What not to wear: Aussie edition
by Franki Butler
As winter rolls into Princeton, I take a sort of masochistic pleasure in reminding myself that summer is gearing up in other parts of the world and thinking about how southern hemisphere frolicking compares to my winter misery. I’m particularly pained by the thought of not hitting the beach for at least another five months. In the interest of living vicariously through others, I must recommend this article in The Sydney Morning Herald as a fun read. Short version: people have taken to wearing the smallest amount of clothing allowable by law on the beach and elsewhere because they think it’s sexy. I must admit, I’m no stranger to skimpy clothing – though I would balk at any item the designer referred to as "a bit like a wedgie, a sexy wedgie."
The ridiculous skimp-tasticness of the bikinis mentioned in the article is not my biggest problem with the skin-is-in trend. It’s the suggestion that women who don’t have butts one could bounce a quarter off of should “wear a kaftan” to the beach. Aside from the fact that buns of steel aren’t the be-all-end-all of sexiness, such a suggestion limits fashionable beach wear to those who are either genetically blessed or spend an ungodly amount of time in the gym. It’s the beach, for crying out loud. If you don’t want to see bodies that aren’t perfectly chiseled, stay home and watch re-runs of The O.C.
Shallow jabs at bikinis aside, the article does touch on a deeper problem with our nearly-naked culture: women baring all because that’s what they think it takes to get a man’s attention. First off, anyone who’s only interested in me because I flash my breasts at him probably isn’t someone I want a relationship with. Probably not even someone I want to hook-up with. I’m not saying that women should remain fully covered at all times, but as with so many other things, one’s reason for throwing on that miniskirt is important. There’s nothing wrong with showing a bit of skin because you think you’re absolutely fabulous and aren’t ashamed to show the world what you’re working with. But that confidence and comfort is crucial. Making oneself uncomfortable just because it’s in style or because it will get a guy’s attention isn’t worth it.

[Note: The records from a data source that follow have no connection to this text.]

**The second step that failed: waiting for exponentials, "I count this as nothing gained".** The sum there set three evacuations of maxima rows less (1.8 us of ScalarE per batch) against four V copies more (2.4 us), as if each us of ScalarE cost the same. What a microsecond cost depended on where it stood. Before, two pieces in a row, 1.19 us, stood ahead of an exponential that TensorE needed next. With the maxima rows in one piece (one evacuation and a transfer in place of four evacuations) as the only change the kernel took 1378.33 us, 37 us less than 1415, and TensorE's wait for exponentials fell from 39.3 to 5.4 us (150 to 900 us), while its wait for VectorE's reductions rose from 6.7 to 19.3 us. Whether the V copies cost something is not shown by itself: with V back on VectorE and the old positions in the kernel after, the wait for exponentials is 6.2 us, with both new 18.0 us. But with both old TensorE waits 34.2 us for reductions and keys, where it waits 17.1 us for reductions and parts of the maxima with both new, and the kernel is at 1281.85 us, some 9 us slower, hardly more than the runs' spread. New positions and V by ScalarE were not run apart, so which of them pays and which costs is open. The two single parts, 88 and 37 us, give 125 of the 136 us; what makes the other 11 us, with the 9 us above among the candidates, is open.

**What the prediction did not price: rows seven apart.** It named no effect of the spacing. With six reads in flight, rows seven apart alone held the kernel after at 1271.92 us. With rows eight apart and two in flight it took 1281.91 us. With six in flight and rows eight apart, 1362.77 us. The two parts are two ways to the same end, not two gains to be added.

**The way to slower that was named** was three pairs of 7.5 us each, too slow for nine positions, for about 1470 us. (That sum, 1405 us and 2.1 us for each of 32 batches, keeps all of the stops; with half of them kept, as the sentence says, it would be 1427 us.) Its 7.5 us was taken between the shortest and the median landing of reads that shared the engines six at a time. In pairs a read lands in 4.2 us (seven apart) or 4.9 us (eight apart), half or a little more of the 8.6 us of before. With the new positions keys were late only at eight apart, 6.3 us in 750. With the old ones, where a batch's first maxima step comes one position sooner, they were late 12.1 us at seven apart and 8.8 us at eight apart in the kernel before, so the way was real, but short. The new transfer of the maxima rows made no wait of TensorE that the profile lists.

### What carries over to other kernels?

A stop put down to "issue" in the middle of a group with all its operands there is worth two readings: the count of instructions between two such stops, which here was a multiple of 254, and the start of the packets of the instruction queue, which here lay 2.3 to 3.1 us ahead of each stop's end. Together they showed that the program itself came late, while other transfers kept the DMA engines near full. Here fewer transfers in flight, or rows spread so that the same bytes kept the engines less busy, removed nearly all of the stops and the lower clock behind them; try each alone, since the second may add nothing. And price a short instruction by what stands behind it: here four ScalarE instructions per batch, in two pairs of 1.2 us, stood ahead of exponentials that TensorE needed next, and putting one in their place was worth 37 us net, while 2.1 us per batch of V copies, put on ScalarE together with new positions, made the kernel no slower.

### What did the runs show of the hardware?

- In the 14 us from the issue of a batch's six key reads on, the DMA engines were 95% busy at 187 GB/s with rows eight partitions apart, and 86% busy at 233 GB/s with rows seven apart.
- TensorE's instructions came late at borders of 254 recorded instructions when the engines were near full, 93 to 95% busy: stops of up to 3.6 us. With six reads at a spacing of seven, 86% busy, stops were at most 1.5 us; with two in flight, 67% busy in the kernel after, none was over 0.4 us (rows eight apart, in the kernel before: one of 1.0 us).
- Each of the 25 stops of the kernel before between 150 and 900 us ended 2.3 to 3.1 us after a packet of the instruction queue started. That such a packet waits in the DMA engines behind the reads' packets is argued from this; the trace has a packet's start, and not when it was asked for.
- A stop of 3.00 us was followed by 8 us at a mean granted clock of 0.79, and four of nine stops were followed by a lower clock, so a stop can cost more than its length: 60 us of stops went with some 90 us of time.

That said, I find it interesting that men are jumping on the skimpy bandwagon as well. One must wonder how much of the man-kini trend is aimed at attracting a mate, and how much of it is just about showing off. After all, I know few people, gay or straight, who would find these getups (Warning: link NOT SAFE for work or lecture!) appropriate outside the bedroom, though I will applaud anyone with the confidence to pull it off. I can’t help but wonder, though, if the men in those pouches have to deal with the same amount of slut-shaming a woman in a similar ensemble would face. Swim fashion: promoting equality in all the wrong ways.